En sık kullandığı kumaş türünün keten olduğunu söyleyen sanatçı, bu çalışmalarda en zorlu kumaş türünün ise tül olduğunu ifade ediyor. Detaylı bir çalışma için en az iki hafta gerektiğini dile getiren Aslan, bazı çalışmaların altı ayda, bazılarının ise birkaç günde bitebileceğini belirtiyor. Nakış sanatına olan ilgisinin “sezgisel bir his” ile başladığını ifade eden Aslan, küçük yaşta keşfettiği merakını ise şu sözlerle açıklıyor: “Resim ile ilgili her zaman fikir sahibiydim sanırım. Çocukluktan itibaren çizim yapar, dergilerden kestiğim figürler veya desenler ile kolaj yapmaya çalışırdım.” 

NAKIŞIN MEDİTATİF ETKİSİ

Sanatçı, eserler üretmenin yanı sıra düzenlediği atölyelerle nakış ve resim sanatlarına yönelik bakış açısı ile bilgi birikimini, eğitim verdiği katılımcılara aktarıyor. Salgın sürecinde atölye düzeninin etkilendiğini belirten Aslan, şöyle devam ediyor: “Pandemi hayatımıza girdiğinden bu yana atölyeler çevrimiçi yapılıyor, ben de rutin olarak aylık ve haftalık atölyeler düzenliyorum. Sokağa çıkma yasağı olmadığı sürece yüz yüze eğitimler haftada bir devam ediyor. Atölyelere katılım için herhangi bir kategori belirlemiyoruz. En başta nakışın meditatif etkisini keşfetmek isteyen herkes katılabilir.”
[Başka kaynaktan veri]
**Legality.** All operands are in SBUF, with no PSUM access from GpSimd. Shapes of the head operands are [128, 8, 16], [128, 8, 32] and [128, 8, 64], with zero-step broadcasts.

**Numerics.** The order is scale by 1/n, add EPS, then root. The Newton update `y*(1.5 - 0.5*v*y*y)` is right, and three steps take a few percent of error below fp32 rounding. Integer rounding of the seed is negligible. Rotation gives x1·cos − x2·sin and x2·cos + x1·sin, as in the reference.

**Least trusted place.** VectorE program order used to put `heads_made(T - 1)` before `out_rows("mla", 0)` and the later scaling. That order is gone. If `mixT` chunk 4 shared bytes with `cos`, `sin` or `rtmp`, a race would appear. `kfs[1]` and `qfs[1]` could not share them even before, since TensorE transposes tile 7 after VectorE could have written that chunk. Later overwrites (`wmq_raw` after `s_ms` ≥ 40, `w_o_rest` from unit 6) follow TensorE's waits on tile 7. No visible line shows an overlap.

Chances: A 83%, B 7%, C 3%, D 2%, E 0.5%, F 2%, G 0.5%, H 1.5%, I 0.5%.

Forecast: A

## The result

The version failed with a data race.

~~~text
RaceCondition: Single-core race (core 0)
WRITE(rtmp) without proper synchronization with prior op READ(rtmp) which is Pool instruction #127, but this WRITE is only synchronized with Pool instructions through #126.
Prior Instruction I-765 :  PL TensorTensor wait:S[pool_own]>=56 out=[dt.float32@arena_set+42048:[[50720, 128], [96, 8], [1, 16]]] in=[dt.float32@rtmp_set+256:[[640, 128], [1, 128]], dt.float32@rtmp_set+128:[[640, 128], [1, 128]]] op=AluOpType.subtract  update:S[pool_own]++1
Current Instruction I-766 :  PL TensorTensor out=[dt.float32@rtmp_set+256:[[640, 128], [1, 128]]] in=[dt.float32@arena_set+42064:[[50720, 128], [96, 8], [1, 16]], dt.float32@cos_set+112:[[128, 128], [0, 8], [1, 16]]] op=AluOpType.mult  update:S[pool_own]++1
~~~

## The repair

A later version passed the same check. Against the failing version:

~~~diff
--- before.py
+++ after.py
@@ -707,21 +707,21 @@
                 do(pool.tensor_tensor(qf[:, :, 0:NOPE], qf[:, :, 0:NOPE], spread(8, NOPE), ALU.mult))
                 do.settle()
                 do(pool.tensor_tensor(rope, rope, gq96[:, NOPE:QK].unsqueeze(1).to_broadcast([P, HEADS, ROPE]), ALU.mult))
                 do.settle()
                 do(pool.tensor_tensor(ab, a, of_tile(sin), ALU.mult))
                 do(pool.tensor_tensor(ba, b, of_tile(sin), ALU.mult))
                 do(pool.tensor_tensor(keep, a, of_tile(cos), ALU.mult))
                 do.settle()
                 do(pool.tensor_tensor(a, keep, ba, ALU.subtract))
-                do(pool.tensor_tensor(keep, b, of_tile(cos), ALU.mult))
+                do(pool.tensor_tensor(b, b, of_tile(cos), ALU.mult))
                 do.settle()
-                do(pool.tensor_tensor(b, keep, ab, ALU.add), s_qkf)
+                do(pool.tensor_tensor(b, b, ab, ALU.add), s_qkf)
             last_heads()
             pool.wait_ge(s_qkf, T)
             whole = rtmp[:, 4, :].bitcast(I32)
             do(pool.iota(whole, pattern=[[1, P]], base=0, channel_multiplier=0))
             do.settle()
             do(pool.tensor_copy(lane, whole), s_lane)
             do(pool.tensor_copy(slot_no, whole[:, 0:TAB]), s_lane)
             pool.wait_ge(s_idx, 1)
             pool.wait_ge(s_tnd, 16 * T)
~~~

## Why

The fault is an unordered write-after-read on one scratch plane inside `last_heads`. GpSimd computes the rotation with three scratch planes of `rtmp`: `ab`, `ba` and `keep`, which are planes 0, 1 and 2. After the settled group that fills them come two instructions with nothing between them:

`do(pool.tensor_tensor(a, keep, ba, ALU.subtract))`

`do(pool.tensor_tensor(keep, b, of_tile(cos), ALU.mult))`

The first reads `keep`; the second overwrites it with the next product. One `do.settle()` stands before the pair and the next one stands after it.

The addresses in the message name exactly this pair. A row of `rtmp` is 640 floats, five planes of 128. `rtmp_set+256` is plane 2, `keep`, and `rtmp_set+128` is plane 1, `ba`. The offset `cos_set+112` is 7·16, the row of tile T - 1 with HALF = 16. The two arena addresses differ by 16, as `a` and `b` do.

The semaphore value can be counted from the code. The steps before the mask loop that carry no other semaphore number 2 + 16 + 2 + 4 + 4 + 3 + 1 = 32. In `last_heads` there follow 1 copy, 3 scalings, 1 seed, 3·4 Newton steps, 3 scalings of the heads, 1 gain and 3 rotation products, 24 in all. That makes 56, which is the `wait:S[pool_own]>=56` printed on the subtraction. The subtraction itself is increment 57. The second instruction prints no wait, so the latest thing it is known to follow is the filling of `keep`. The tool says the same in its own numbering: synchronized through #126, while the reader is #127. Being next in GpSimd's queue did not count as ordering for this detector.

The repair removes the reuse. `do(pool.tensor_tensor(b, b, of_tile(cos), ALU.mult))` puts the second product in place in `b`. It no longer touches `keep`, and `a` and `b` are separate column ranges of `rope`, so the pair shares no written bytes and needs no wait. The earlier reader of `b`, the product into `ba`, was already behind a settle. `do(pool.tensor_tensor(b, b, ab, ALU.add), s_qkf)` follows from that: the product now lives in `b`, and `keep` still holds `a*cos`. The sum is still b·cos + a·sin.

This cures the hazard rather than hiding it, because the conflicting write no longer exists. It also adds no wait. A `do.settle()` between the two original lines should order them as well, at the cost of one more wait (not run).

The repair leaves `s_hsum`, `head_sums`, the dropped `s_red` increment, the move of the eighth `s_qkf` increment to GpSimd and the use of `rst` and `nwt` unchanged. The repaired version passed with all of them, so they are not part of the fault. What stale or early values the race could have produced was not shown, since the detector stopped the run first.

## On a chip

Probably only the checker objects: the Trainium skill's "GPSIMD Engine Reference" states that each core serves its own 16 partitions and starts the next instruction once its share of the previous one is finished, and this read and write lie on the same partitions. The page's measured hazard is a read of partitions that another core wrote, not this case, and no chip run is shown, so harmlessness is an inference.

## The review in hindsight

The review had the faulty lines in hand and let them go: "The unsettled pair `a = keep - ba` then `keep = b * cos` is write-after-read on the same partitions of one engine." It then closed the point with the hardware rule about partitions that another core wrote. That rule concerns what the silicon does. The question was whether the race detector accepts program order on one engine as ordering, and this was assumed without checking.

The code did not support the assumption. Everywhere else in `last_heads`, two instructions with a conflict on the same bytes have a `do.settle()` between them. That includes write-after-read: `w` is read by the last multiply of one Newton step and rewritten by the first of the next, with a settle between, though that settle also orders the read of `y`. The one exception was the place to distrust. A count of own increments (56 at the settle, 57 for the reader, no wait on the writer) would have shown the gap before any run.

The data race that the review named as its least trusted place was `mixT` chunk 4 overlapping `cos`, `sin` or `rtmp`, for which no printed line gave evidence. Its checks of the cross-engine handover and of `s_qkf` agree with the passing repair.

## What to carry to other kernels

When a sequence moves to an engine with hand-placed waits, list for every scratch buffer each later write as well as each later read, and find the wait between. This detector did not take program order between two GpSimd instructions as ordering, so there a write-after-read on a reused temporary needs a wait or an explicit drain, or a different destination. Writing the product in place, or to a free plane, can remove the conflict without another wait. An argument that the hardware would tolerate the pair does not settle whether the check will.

Kadıköy’deki atölyesinde çalışmalarını sürdüren ve 18 yıldır Kadıköy’de yaşayan Aslan, Kadıköy ile olan bağını şöyle anlatıyor: “Kadıköy; Kadıköylüler için, başka bir şehirden veya Avrupa yakasından geldiğinizde ‘Oh!’ dediğiniz yerdir. Her gün bir moda turu atar, çarşıya, kahvecime uğrarım. Yolu uzatmak istediğim semtimizdir Kadıköy.”